> _ASSIGNED TASK_: From the records, pick out and copy each line containing "spreads".
─── MATERIAL FOR THIS EXERCISE
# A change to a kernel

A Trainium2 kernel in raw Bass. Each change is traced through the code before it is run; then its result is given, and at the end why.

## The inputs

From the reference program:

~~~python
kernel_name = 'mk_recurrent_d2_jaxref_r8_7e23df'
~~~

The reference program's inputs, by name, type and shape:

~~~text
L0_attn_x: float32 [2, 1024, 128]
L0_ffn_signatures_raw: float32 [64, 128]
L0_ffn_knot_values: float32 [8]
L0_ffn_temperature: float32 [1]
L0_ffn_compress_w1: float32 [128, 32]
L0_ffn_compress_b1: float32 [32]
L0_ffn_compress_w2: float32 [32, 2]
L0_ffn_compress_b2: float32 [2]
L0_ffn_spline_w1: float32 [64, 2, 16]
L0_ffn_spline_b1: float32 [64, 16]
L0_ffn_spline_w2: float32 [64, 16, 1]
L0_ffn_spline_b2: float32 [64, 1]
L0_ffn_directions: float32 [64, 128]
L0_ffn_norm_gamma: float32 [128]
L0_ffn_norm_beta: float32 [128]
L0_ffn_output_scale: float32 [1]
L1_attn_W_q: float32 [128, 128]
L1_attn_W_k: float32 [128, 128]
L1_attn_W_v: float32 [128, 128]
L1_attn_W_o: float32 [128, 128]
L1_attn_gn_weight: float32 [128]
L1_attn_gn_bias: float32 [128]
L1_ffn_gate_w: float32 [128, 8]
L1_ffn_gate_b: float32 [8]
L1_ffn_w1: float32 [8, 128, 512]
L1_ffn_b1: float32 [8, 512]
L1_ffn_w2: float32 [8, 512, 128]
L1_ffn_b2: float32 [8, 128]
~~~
──────
─── MATERIAL FOR THIS EXERCISE
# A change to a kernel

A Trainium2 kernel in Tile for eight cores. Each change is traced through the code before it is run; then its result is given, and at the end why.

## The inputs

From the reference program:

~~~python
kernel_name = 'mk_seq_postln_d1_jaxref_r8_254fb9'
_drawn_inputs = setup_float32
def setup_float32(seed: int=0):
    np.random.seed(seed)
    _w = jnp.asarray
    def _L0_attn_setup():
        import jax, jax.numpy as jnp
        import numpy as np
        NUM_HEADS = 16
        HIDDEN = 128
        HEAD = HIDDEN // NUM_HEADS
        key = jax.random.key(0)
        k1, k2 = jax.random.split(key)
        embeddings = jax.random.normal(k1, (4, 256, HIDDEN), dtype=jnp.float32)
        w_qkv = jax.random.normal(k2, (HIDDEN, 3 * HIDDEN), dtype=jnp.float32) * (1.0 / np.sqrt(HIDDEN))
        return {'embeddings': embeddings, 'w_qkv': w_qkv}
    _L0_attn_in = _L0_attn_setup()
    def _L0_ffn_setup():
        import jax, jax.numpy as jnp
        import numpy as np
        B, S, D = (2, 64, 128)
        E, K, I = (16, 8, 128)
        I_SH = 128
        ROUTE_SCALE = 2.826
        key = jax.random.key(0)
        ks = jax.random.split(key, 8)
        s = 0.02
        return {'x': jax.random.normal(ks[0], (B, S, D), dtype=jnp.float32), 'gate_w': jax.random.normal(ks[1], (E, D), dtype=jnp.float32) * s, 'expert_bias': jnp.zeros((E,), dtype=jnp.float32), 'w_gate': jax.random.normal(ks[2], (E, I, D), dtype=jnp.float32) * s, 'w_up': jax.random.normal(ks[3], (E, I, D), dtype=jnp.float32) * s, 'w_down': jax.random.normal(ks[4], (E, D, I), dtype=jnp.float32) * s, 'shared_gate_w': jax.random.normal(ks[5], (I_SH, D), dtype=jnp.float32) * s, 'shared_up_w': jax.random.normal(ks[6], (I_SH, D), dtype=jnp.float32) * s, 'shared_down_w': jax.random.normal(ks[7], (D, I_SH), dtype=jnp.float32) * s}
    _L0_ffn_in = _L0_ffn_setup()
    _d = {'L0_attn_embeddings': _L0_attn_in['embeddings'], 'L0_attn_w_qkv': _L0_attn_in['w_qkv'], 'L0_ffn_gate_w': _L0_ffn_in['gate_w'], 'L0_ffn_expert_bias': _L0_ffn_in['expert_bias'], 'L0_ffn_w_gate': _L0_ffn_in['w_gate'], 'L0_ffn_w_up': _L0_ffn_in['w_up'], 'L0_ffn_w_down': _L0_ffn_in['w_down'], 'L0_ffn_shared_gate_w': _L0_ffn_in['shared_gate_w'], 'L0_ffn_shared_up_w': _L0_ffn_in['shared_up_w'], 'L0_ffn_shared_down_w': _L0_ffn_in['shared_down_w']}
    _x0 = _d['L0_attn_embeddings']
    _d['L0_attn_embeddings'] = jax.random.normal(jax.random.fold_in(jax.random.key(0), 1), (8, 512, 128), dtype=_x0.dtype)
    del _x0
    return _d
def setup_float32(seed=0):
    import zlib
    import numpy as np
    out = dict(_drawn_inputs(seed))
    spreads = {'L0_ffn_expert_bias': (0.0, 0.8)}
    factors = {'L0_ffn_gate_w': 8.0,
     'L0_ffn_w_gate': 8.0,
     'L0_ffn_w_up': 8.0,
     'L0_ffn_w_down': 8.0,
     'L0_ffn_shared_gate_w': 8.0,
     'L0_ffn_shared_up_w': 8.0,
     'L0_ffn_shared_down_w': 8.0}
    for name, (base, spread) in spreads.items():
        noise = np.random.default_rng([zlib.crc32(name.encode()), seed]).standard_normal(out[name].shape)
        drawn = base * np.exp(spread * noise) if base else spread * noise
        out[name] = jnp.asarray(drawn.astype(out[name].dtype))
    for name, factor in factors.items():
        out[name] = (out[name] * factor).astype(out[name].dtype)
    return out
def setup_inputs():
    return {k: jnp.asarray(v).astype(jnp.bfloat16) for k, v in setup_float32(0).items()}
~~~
──────
> _YOUR SOLUTION_:
    spreads = {'L0_ffn_expert_bias': (0.0, 0.8)}
    for name, (base, spread) in spreads.items():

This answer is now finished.